**What you need to do**
Whenever a line in this data holds the word "exps", report that line in full.

Working data below:

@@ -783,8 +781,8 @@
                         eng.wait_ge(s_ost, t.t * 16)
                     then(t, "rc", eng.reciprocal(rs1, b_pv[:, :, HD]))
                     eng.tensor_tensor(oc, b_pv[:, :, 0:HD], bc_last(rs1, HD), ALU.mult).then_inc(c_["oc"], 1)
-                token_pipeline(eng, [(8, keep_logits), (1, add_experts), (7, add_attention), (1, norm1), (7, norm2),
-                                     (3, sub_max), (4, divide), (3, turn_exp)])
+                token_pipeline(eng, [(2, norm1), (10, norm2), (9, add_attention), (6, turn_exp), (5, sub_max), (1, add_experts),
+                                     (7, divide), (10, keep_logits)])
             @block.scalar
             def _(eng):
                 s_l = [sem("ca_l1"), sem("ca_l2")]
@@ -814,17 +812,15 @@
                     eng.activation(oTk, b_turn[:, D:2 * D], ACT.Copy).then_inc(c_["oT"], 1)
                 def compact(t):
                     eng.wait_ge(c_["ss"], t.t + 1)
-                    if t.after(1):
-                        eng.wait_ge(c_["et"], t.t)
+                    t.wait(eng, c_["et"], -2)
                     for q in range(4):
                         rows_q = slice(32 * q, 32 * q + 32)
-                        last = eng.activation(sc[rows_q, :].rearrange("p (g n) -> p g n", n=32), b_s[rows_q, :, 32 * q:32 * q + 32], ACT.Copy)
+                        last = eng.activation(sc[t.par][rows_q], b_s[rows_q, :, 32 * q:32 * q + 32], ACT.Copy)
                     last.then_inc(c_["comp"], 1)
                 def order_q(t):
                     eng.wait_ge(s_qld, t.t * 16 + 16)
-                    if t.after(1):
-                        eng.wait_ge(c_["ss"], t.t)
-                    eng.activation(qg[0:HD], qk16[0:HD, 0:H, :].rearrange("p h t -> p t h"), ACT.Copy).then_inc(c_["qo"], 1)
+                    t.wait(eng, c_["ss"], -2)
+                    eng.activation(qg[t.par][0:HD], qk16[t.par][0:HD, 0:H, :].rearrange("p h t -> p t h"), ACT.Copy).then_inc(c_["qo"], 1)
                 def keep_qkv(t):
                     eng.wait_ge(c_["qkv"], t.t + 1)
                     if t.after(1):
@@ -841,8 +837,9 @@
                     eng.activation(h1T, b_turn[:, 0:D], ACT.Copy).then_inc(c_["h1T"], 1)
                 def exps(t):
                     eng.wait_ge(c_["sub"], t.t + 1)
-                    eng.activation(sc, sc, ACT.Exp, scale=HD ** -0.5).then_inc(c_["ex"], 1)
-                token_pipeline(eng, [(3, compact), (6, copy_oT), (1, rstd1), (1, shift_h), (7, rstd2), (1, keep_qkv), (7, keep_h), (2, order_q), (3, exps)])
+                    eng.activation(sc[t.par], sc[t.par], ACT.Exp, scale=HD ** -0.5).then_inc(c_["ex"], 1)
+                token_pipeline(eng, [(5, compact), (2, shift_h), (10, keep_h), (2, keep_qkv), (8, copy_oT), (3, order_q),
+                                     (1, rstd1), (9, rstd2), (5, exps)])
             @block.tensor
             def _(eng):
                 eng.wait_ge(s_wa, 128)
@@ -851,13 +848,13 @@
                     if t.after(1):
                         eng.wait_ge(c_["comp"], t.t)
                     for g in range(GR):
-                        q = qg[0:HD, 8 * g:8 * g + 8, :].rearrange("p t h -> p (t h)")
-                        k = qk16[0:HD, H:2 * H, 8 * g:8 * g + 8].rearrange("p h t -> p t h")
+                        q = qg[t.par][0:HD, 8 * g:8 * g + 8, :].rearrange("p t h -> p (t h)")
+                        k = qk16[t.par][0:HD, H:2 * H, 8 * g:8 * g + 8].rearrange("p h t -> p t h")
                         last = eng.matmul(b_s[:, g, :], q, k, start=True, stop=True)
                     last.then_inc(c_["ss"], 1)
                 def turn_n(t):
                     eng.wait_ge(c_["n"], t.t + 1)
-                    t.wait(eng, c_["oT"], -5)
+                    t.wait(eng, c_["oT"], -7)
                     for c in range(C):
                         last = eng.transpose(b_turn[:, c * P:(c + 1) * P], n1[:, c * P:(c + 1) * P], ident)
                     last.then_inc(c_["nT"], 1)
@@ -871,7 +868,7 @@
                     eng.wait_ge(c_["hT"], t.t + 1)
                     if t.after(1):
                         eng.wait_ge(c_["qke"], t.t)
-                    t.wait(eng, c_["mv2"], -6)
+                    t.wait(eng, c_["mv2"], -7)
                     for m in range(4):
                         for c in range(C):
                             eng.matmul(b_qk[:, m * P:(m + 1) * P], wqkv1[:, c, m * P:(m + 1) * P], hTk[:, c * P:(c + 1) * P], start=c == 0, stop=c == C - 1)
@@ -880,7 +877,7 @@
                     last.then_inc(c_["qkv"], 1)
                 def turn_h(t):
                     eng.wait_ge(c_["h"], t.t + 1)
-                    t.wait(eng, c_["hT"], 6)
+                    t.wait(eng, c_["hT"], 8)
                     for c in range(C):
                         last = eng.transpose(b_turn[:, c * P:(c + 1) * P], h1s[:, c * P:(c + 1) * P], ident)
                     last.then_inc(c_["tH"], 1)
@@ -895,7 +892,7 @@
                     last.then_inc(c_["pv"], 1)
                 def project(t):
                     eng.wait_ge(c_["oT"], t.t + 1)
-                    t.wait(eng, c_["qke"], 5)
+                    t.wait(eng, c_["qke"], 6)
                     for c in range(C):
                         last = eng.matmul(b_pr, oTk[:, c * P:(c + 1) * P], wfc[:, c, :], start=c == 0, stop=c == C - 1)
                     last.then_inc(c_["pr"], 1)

End of Working data.

**Solution**
                 def exps(t):
-                token_pipeline(eng, [(3, compact), (6, copy_oT), (1, rstd1), (1, shift_h), (7, rstd2), (1, keep_qkv), (7, keep_h), (2, order_q), (3, exps)])
+                                     (1, rstd1), (9, rstd2), (5, exps)])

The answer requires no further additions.